_PROBLEM DETAILS_
Your answer should consist of the lines in the following data that contain "half".

_GIVEN RECORDS_
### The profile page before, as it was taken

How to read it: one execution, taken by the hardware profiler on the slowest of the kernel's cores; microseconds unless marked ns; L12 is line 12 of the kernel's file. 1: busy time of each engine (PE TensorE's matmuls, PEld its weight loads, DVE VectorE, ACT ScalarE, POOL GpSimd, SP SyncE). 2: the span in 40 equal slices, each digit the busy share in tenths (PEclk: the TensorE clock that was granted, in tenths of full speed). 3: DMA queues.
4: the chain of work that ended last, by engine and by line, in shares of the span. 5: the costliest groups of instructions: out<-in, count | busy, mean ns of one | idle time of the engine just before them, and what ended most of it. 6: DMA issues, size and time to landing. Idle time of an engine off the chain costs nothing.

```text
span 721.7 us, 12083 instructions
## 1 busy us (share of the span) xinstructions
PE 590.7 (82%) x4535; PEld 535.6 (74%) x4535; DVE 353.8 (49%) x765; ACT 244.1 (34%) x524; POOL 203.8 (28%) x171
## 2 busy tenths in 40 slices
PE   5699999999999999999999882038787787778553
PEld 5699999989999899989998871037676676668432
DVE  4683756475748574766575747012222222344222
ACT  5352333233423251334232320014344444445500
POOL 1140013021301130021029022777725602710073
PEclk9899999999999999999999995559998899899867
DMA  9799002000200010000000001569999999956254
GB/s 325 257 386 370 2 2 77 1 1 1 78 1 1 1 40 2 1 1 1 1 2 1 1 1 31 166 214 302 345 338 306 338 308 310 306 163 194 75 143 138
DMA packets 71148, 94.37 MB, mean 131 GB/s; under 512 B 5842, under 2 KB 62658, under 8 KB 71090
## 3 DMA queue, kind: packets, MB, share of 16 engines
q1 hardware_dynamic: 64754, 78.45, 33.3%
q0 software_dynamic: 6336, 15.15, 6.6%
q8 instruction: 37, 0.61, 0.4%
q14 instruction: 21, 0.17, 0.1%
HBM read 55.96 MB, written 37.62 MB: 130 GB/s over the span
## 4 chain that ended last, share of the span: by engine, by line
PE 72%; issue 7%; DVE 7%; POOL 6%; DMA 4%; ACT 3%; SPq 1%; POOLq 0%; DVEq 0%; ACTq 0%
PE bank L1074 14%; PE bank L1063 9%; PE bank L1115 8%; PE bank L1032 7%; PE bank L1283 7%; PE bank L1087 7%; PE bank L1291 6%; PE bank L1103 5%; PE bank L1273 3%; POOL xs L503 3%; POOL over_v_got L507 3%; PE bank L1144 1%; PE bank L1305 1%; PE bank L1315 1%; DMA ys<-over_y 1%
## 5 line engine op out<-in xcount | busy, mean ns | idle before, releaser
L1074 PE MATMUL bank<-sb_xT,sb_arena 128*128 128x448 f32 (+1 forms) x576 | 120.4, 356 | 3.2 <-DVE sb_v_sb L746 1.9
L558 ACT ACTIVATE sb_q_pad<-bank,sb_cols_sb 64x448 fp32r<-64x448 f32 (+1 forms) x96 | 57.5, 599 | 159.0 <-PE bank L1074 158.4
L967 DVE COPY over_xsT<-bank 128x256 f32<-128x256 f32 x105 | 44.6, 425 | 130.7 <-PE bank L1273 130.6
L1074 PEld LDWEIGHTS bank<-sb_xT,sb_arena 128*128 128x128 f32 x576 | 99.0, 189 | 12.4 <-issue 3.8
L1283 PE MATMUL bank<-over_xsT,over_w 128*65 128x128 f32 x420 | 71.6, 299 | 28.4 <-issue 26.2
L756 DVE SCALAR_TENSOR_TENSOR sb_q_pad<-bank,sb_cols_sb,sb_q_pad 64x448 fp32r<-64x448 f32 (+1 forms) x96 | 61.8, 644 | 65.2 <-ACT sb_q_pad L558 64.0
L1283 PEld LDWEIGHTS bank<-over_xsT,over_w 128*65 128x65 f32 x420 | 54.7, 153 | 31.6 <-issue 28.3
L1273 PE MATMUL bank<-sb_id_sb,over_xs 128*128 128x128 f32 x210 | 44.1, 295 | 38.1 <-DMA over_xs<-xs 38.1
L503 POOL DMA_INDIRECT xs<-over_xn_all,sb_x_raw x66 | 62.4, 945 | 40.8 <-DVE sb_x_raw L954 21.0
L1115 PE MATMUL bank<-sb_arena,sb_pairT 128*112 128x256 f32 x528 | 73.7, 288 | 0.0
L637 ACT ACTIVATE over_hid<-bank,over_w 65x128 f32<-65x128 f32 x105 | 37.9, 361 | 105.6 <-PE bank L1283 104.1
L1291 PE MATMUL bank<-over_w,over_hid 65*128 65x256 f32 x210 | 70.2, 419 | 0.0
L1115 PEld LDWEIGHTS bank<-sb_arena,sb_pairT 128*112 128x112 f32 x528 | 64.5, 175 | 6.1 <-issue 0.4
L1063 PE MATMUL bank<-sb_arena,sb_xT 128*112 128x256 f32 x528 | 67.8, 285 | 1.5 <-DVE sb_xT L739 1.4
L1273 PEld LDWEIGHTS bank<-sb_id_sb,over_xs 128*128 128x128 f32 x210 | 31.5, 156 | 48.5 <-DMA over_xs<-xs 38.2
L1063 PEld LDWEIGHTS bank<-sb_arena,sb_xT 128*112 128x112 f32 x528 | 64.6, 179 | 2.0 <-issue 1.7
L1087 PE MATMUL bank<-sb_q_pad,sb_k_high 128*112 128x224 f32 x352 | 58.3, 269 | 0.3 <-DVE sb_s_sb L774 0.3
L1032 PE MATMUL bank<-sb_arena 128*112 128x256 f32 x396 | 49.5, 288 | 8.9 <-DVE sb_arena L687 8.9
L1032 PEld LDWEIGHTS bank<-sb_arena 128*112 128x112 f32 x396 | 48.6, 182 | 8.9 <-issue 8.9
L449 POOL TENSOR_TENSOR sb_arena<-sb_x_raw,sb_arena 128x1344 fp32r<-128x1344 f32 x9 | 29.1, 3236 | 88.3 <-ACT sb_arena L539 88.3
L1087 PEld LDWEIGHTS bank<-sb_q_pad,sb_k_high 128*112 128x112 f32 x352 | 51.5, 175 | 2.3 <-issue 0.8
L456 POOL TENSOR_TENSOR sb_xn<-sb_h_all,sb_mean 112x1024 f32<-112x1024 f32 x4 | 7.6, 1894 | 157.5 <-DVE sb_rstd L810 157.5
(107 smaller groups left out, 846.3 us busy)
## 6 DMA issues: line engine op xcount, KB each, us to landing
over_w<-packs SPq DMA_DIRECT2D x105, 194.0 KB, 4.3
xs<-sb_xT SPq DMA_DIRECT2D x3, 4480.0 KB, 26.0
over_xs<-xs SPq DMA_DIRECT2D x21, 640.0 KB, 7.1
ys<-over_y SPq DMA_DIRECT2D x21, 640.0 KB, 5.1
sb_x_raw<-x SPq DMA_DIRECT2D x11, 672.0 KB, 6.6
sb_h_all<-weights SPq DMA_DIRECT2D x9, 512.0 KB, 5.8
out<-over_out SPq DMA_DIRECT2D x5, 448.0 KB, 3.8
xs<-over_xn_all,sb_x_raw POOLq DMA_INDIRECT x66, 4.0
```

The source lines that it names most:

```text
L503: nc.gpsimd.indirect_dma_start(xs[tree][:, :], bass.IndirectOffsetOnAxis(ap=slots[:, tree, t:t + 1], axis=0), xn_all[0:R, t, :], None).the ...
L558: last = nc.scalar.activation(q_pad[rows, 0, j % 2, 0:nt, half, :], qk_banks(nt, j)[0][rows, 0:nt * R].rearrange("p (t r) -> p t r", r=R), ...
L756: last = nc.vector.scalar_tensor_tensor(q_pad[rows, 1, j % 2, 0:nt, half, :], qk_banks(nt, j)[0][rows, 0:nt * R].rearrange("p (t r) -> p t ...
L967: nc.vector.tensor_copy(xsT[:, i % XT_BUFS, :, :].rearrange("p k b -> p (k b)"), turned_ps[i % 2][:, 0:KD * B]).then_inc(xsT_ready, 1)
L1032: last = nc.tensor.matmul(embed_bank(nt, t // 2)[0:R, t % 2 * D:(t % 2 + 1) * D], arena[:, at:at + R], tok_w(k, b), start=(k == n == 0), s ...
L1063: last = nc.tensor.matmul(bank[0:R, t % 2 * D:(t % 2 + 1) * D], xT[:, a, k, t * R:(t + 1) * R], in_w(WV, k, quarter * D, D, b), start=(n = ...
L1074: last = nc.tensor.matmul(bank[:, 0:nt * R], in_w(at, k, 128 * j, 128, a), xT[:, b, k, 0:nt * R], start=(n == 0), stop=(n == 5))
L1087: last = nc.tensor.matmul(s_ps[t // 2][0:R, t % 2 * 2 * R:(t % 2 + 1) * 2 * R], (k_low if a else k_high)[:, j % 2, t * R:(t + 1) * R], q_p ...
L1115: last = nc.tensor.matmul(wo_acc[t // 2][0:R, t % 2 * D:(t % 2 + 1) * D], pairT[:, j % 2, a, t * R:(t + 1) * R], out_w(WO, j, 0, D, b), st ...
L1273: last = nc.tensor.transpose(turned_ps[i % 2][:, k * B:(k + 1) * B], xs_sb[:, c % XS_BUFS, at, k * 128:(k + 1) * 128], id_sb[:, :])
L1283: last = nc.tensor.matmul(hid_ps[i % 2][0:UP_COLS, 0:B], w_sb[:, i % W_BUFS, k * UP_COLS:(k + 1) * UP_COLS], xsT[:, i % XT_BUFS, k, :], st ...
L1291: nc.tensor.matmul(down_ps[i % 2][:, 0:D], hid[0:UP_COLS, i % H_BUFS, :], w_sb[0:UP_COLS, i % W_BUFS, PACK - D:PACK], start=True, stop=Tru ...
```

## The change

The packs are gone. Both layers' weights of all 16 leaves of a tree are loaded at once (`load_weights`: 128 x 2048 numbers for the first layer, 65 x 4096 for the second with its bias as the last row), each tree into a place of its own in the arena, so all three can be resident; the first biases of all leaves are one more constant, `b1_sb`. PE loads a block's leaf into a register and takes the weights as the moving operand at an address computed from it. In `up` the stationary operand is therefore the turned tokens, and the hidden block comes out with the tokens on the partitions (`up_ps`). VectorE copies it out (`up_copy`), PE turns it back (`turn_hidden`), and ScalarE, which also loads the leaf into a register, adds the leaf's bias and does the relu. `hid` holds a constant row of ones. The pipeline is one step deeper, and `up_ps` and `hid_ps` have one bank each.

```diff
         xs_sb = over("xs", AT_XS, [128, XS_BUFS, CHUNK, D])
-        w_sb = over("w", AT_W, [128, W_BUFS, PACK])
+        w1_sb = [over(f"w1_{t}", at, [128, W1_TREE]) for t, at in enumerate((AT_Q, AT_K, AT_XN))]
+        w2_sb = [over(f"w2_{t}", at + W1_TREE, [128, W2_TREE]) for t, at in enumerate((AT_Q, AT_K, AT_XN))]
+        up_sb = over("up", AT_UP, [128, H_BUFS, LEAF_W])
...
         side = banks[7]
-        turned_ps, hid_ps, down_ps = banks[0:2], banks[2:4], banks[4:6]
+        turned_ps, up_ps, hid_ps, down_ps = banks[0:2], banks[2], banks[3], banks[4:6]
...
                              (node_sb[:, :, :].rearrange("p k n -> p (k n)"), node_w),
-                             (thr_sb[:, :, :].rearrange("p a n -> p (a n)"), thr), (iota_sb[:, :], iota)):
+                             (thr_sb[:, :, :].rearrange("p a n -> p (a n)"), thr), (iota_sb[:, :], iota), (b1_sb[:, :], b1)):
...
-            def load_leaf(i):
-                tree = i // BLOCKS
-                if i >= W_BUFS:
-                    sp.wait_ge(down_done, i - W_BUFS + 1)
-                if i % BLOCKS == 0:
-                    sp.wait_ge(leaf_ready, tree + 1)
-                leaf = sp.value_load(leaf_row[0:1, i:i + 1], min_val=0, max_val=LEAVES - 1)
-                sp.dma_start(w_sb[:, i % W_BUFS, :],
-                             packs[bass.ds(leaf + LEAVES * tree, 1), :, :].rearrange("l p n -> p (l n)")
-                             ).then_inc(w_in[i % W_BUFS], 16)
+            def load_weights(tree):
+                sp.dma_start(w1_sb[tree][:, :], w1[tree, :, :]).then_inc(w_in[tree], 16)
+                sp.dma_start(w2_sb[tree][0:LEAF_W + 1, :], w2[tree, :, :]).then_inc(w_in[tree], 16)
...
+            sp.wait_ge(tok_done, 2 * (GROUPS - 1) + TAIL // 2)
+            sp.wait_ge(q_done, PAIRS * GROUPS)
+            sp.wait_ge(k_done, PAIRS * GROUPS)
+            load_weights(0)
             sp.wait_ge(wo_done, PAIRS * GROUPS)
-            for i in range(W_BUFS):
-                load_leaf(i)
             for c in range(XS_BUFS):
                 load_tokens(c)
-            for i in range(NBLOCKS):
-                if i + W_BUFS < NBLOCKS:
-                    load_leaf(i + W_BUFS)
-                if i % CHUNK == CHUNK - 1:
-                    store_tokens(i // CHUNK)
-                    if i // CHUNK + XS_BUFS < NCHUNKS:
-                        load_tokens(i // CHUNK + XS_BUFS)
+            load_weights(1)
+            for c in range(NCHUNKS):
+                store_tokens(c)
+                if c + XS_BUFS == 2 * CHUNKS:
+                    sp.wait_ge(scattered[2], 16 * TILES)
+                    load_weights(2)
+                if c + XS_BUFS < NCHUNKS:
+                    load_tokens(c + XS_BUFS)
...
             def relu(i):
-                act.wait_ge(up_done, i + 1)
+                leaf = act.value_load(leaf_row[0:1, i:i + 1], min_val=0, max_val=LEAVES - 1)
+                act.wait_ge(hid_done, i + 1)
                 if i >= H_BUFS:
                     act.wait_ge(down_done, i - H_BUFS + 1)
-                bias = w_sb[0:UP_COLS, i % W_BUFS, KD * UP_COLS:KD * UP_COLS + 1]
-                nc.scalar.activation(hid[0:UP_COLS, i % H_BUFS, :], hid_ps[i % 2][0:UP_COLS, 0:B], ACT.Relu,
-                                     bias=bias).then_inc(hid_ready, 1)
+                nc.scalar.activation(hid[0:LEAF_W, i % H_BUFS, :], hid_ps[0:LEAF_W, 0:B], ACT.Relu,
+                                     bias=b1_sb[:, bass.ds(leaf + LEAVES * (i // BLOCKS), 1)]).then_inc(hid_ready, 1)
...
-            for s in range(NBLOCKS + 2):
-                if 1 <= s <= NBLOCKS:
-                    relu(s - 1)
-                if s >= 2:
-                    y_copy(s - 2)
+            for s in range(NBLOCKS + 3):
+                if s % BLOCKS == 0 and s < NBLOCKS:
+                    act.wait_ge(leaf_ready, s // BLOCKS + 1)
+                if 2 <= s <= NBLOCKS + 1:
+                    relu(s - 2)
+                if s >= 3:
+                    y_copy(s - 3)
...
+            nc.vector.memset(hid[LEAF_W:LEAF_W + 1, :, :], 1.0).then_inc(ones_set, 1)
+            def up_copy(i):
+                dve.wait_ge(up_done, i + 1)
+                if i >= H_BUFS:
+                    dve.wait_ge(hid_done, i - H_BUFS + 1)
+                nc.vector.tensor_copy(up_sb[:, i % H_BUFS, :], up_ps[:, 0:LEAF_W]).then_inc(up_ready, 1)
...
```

_WRITTEN RESPONSE_
L558: last = nc.scalar.activation(q_pad[rows, 0, j % 2, 0:nt, half, :], qk_banks(nt, j)[0][rows, 0:nt * R].rearrange("p (t r) -> p t r", r=R), ...
L756: last = nc.vector.scalar_tensor_tensor(q_pad[rows, 1, j % 2, 0:nt, half, :], qk_banks(nt, j)[0][rows, 0:nt * R].rearrange("p (t r) -> p t ...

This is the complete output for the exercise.